Yoshiaki Nakamura et al. present their work in Journal of Applied Physics (Vol. 95, No. 9, pp. 5014–5018 ). They grew Ge nanodots with a typical size of ~4 nm and ultrahigh density (>1012 cm–2) on ultrathin SixGe1–x oxide films made by oxidizing Ge wetting layers grown on Si (111)–(7×7) surfaces. This is a promising result for the application of SiGe-based optoelectronics because of the ultrahigh density of Ge dots in addition to their small dot size.
Considerable efforts have been made to fabricate quantum dots with a size on the order of 10 nm because of the potential to modify the physical properties of the material through the effects of quantum carrier confinement. To use the quantum confinement phenomena, the dots in nanostructures have to be smaller than 10 nm for SiGe-based electronics. However, three-dimensional (3D) Ge islands fabricated by a self-organization process of strained Ge layers on Si substrates are larger than 30 nm because the surface morphology is formed through unstable intermediate phases. In addition to dot miniaturization, another requirement is that the dots be formed with a high density.

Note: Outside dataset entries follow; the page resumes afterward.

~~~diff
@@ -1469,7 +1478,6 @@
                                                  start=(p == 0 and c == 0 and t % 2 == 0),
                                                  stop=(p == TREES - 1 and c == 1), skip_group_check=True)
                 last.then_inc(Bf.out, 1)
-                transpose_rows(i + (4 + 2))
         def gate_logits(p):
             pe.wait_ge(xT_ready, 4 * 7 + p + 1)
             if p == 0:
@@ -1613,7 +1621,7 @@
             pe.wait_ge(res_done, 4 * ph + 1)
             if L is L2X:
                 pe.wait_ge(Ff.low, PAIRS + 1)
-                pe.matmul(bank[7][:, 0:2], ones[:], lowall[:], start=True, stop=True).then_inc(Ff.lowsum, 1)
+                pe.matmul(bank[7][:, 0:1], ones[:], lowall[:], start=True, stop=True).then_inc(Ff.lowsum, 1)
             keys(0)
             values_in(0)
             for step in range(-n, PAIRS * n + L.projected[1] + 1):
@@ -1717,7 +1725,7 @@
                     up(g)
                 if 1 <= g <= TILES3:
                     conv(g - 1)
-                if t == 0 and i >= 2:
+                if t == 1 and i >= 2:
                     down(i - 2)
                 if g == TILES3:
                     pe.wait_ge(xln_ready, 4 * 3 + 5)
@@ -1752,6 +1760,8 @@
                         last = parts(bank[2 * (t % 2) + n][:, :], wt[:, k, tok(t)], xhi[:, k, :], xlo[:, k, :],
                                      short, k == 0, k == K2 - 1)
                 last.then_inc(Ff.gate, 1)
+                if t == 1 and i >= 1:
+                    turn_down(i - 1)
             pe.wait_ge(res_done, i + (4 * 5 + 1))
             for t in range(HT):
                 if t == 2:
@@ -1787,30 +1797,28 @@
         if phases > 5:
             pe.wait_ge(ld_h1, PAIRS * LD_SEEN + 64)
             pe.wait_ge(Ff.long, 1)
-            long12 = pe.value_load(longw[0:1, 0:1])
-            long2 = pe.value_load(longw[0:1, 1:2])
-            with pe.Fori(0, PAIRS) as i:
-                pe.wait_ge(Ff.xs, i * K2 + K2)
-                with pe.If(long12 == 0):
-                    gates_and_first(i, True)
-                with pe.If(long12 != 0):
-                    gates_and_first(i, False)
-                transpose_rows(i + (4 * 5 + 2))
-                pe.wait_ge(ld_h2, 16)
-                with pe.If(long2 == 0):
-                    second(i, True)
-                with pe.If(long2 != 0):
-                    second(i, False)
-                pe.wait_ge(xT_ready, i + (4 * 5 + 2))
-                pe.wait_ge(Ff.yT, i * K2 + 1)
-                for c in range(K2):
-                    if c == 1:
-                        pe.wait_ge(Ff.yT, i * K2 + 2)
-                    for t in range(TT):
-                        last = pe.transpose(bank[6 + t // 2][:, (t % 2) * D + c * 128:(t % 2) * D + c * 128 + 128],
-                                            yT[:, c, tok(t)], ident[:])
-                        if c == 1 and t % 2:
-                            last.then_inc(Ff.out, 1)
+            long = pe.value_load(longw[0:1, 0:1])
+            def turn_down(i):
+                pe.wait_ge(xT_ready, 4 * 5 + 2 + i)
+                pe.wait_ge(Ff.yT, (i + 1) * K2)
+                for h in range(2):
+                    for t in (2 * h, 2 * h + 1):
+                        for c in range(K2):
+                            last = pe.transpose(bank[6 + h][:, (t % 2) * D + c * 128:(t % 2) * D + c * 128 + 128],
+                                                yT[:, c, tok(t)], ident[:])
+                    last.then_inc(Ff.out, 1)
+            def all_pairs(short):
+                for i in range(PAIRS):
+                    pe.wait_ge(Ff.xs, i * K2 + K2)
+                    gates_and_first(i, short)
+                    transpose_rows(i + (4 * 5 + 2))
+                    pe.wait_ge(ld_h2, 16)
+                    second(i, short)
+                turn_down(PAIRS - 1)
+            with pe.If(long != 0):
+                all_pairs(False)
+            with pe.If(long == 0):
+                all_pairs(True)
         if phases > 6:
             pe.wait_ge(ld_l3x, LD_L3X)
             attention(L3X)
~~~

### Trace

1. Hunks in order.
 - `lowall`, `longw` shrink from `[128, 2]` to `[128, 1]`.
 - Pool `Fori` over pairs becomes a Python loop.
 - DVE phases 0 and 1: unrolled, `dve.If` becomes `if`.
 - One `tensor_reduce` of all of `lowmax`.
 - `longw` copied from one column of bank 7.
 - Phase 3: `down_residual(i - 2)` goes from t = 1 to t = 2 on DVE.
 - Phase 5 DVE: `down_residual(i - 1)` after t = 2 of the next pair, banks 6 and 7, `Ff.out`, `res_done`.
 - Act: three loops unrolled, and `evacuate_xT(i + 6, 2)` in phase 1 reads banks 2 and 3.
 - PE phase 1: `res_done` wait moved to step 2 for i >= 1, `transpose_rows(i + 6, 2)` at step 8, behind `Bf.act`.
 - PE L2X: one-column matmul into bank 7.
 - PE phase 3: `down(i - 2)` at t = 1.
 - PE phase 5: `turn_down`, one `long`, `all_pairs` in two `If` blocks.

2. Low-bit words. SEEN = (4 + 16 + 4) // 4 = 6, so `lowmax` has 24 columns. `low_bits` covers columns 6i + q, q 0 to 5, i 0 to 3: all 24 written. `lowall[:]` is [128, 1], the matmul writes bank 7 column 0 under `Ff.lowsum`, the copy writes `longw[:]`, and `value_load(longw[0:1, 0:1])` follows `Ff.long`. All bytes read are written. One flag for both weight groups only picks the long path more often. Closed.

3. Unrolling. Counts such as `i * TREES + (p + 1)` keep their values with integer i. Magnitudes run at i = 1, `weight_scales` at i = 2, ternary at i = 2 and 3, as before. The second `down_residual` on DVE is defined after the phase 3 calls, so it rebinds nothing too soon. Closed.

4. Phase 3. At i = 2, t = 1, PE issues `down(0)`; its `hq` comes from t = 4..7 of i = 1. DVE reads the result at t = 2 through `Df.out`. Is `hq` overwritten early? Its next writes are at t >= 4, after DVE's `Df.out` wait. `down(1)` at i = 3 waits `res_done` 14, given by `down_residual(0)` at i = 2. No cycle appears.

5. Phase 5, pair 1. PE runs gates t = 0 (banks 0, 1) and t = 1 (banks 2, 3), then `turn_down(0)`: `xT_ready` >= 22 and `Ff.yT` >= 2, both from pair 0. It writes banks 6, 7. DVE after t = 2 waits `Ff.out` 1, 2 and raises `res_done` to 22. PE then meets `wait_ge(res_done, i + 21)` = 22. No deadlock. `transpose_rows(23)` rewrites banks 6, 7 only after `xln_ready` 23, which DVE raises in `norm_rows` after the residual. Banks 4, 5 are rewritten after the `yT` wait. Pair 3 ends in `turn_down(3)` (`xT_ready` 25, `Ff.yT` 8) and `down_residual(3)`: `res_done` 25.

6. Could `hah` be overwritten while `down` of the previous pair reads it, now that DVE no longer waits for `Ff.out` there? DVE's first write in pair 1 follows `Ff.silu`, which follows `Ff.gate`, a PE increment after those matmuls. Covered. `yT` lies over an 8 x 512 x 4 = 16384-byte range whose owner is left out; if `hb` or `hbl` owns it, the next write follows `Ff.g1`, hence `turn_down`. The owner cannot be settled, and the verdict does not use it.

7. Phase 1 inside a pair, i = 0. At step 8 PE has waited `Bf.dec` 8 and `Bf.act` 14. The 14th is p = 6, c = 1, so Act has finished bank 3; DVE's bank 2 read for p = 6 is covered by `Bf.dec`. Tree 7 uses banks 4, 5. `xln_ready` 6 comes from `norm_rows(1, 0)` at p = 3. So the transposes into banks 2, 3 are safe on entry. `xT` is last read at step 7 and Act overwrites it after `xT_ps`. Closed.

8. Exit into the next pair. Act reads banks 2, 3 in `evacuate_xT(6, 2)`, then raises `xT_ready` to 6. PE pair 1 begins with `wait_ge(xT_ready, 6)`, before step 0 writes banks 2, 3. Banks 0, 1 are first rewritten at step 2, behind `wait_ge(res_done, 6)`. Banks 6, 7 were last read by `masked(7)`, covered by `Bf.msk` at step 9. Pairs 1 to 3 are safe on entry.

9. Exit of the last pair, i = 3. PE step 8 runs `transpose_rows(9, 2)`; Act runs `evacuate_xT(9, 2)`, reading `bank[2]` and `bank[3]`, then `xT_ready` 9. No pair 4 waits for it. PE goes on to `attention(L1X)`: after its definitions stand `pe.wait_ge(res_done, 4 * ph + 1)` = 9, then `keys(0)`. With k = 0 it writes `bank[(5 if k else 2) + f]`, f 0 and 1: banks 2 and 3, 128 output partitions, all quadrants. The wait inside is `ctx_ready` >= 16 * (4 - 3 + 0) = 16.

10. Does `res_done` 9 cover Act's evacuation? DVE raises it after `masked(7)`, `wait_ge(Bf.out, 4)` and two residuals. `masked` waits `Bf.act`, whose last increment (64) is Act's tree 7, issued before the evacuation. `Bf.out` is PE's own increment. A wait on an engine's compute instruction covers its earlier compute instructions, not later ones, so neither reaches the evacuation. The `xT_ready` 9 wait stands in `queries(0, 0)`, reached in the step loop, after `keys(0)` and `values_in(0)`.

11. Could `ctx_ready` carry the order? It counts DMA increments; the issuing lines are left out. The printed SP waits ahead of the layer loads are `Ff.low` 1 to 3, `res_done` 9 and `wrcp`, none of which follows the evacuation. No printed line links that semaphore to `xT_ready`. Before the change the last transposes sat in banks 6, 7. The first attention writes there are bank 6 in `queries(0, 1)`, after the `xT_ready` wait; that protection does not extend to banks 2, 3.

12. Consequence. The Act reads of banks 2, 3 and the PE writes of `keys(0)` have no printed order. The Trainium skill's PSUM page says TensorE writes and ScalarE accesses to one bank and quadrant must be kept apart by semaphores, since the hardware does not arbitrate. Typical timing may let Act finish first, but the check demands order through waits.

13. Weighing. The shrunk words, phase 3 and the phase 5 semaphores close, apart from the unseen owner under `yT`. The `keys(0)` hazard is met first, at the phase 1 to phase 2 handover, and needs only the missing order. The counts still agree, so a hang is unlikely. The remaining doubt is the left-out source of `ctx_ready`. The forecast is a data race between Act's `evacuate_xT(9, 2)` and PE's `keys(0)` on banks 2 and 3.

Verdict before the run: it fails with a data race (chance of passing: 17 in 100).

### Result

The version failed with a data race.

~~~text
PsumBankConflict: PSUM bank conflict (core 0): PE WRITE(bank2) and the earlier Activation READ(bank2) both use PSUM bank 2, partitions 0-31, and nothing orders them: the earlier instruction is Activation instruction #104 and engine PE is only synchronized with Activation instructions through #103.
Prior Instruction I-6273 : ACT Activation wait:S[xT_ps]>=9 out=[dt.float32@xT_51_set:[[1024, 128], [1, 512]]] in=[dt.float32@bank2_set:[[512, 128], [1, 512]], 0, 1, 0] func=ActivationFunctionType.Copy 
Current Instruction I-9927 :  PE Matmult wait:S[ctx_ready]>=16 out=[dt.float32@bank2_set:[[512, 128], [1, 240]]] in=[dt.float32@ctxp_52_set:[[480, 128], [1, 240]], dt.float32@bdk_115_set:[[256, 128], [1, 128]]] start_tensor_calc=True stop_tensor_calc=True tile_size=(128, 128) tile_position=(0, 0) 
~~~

Yoshiaki Nakamura et al. achieved 4 nm dots with ultrahigh density by replacing SiO2 films with oxidized SixGe1–x films. The density of the nanodots was independent of the Ge deposition rate, indicating that the chemical reaction between Ge atoms and the oxide films determined the nucleation of Ge nanodots. The size and density of Ge nanodots grown on the ultrathin SixGe1–x oxide films depended on the growth temperature and deposition amount. These dependences indicate that they can form the Ge nanodots with ultrahigh density controllably by using ultrathin SixGe1–x oxide films.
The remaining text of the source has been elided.